What began with a desire to help and an offhanded comment about jumping into Lake Michigan has ended with the Lake County Bar Association raising a record $15,000 for the Northwest Indiana Food Bank.
“There are people who are committed to doing good things,” Lake County Bar Association President Alfredo Estrada said. “I simply came up with the idea, and shortly after a lot of individuals jumped in not only here in my law firm but also at the bar association.”
The “Freezin for a Reason: March Against Hunger” campaign was held in March to help provide meals to hungry families and individuals. A past fundraiser for the food bank had reaped $10,000, which prompted Estrada to quip, “Hey, if we could double this, I’ll jump in the lake.”
Thus, the ambitious goal of $20,000 was set, and the incentive offered to donors was the opportunity to make Estrada take a dip in Lake Michigan on April 2. Emails soon began circulating daily at his firm, Burke Costanza & Carberry, charting the temperature of the water in the lake.

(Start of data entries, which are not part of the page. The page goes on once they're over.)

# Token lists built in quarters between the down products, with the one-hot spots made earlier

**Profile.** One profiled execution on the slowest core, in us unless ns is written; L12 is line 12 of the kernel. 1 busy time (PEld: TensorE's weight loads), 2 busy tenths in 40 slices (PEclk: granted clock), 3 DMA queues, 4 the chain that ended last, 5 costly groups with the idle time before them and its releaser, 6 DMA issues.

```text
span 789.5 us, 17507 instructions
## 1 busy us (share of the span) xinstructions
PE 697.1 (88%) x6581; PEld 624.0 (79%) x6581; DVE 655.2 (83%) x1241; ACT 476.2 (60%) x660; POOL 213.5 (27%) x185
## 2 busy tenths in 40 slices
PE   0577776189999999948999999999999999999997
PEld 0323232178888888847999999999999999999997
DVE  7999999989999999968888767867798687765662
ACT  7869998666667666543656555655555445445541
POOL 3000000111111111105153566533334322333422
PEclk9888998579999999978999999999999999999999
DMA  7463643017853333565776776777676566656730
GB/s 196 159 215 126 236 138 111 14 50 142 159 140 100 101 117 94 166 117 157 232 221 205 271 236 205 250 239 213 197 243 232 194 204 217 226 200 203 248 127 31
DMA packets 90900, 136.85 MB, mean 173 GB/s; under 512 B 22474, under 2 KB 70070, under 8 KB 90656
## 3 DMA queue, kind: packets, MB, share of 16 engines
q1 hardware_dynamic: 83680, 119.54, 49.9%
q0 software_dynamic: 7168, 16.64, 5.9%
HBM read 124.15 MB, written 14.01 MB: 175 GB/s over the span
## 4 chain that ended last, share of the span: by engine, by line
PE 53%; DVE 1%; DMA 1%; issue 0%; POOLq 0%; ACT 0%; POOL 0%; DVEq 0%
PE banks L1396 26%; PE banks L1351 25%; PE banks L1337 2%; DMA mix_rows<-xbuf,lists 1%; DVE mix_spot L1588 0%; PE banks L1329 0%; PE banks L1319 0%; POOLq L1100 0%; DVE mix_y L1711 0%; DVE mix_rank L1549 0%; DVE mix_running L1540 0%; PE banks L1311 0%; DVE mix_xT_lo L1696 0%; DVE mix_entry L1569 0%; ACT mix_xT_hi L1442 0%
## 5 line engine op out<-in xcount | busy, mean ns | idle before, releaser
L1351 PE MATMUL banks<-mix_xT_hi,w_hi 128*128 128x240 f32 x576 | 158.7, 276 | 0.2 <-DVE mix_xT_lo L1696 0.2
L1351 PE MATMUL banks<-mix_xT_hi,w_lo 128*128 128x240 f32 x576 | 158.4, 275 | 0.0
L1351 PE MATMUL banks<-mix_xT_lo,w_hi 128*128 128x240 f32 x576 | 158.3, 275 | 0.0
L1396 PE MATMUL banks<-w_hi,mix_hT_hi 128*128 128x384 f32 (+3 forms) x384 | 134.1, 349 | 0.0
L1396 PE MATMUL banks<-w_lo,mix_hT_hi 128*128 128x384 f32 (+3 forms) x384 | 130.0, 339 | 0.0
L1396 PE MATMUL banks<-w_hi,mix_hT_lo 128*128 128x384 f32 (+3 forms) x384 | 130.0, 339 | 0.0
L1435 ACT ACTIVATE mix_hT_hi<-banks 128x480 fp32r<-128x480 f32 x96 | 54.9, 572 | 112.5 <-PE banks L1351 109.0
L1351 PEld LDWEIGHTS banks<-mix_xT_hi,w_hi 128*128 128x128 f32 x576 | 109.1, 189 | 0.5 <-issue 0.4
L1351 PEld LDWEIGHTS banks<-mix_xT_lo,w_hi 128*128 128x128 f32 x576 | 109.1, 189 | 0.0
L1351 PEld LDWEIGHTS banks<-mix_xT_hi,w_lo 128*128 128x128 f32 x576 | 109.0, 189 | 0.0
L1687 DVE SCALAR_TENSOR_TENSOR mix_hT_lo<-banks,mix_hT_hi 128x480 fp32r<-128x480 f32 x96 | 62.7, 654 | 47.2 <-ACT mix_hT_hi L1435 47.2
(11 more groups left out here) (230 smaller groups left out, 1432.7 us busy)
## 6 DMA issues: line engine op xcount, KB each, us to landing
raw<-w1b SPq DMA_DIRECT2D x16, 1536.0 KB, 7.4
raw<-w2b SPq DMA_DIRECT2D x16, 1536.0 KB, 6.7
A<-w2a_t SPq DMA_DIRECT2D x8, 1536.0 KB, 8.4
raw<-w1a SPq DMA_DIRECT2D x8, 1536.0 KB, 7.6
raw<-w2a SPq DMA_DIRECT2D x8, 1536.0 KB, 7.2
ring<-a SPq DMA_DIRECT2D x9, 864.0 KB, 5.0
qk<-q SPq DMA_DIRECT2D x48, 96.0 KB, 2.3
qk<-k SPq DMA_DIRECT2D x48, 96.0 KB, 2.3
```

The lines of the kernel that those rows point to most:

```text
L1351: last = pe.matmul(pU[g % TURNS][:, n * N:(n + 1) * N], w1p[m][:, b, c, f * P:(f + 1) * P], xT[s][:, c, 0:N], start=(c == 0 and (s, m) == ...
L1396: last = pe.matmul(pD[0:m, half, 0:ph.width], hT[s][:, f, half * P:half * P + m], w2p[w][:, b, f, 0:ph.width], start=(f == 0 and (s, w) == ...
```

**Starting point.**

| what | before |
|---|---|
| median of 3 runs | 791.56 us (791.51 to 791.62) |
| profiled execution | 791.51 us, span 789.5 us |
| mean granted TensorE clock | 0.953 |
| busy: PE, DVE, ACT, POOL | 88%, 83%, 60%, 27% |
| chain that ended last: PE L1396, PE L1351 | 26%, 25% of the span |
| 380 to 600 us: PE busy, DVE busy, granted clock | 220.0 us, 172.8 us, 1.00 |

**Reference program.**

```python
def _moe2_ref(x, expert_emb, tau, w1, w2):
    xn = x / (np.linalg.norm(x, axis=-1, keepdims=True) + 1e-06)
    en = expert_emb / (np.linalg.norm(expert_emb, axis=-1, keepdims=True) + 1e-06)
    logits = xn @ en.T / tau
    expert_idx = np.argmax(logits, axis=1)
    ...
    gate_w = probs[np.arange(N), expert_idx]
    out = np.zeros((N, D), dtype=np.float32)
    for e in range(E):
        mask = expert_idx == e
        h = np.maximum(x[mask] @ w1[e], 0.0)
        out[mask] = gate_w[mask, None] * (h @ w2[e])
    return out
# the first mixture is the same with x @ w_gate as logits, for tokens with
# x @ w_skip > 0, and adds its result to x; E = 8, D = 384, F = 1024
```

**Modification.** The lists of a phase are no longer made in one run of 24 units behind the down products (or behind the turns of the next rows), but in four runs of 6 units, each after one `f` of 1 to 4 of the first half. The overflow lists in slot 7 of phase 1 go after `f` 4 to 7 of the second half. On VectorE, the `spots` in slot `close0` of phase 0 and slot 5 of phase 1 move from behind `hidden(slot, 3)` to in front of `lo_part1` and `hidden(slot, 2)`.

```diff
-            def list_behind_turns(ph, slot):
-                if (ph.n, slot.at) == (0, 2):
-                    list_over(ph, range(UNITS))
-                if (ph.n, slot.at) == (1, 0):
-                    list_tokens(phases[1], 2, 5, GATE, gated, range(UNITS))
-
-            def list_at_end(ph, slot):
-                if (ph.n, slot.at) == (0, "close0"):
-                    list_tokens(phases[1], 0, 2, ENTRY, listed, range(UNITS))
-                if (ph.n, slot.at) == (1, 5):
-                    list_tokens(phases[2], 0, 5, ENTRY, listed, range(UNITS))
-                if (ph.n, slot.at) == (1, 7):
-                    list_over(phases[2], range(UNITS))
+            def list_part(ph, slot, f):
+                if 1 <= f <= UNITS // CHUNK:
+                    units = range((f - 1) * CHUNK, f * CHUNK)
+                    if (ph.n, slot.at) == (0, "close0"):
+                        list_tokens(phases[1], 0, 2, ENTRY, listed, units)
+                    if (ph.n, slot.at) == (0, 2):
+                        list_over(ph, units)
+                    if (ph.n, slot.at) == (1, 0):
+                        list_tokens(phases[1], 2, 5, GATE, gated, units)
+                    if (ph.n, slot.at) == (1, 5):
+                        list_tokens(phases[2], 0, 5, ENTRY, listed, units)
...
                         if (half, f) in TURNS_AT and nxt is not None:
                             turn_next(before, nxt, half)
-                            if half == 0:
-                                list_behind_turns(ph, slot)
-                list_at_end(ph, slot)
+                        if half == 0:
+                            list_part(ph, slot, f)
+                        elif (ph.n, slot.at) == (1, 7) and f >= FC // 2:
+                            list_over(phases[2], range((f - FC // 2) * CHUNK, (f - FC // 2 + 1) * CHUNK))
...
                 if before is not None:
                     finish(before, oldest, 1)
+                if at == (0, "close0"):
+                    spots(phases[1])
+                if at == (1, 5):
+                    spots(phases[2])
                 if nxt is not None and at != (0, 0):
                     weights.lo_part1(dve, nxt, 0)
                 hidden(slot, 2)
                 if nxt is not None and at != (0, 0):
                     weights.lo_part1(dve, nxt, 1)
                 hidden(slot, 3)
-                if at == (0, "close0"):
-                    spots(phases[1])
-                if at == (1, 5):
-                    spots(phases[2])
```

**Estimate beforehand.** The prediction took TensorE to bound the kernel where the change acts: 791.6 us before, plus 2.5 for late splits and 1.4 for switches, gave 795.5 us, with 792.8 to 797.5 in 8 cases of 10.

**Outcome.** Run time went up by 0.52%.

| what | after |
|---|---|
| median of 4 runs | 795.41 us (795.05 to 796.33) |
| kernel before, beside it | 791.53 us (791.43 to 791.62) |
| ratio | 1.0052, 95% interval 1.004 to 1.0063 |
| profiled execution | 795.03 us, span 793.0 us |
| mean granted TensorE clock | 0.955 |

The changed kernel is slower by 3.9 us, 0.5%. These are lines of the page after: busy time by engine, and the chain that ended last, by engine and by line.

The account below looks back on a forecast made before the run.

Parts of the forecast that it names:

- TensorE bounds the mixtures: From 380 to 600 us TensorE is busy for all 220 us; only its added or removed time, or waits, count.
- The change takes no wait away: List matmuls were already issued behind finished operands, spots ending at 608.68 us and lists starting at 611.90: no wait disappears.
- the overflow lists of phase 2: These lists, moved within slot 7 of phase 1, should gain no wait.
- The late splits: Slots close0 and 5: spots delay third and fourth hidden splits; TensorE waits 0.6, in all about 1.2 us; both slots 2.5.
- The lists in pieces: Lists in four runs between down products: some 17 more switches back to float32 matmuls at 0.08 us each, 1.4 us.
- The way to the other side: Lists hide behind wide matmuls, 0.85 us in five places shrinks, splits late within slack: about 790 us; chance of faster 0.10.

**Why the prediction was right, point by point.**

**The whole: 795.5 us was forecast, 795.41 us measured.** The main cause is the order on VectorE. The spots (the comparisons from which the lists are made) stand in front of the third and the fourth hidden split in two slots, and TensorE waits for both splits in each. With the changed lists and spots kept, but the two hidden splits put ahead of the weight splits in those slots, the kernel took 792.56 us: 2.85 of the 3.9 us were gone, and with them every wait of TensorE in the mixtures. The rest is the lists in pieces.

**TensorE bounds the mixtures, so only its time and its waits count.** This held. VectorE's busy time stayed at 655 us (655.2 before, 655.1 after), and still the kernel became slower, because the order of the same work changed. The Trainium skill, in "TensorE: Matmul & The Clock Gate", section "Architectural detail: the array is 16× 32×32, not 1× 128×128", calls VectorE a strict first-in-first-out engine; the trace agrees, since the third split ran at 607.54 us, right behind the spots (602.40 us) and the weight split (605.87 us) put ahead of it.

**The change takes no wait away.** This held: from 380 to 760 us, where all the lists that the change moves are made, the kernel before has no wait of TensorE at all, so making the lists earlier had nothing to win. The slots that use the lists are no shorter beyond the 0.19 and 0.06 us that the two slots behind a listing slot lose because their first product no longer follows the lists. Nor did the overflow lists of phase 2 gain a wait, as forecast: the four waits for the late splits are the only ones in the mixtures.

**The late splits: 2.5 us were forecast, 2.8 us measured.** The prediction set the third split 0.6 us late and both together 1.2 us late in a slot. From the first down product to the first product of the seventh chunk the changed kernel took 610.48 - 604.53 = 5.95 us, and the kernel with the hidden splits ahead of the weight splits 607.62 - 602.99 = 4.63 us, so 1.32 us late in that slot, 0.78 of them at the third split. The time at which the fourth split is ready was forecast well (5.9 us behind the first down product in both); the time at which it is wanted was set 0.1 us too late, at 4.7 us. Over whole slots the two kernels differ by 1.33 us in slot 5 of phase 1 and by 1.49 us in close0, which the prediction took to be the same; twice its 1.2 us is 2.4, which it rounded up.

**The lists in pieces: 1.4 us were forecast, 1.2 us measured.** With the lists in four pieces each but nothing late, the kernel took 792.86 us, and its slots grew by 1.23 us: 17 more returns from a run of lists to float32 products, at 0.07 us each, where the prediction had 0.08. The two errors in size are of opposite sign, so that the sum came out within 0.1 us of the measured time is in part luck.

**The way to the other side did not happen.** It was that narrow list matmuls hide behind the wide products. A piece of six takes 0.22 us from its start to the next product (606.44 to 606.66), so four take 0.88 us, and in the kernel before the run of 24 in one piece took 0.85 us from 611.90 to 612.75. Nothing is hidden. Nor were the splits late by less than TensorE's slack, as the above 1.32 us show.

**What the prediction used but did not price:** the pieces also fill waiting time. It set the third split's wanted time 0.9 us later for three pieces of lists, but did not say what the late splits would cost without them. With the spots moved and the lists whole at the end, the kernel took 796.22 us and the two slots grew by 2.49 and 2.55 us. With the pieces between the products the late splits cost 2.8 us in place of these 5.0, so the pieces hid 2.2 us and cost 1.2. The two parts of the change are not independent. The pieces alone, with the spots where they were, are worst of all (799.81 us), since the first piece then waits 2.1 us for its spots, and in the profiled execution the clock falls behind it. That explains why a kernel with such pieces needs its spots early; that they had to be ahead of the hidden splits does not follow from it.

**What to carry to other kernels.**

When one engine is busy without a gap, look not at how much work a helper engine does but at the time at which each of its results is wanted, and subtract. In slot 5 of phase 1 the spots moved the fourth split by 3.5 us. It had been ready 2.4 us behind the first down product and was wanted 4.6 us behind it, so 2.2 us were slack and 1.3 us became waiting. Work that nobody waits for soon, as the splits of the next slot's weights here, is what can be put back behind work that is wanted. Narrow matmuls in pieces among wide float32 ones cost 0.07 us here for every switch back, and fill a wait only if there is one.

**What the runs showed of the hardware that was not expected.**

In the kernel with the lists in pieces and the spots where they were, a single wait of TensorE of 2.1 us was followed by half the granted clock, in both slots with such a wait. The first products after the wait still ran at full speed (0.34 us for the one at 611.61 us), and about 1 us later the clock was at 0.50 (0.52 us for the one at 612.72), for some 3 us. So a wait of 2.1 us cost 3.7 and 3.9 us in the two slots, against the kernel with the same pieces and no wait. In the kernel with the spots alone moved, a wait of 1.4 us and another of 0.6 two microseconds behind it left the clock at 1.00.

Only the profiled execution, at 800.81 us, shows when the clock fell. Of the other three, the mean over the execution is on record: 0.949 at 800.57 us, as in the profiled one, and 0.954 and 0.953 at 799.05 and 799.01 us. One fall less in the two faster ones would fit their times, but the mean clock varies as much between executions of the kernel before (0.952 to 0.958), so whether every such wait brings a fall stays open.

Estrada has taken a polar plunge in the past. He acknowledged there were some reinvigorating effects afterward but, he said, going into the water then getting pelted with the wind when emerging from the waves, “It’s brutal, it’s not fun.”
The bar association president ultimately will not be forging through icy waters because the tally fell short of the goal. However, the fun created by a potential polar swim helped draw attention to the serious issue of food insecurity.
As Estrada noted in his bar association letter introducing the fundraiser, the COVID-19 pandemic left a lot of plates empty and increased the demand for assistance. In 2020, the Food Bank of Northwest Indiana provided 9 million meals, nearly double the 5.07 million meals provided in 2019.
However, the bar association president did not have to see the data to understand the skyrocketing need in the community. Estrada said he continues to be stunned by the photos he saw of people standing outside the Northwest Indiana Food Bank in Merrillville in lines that stretched for blocks.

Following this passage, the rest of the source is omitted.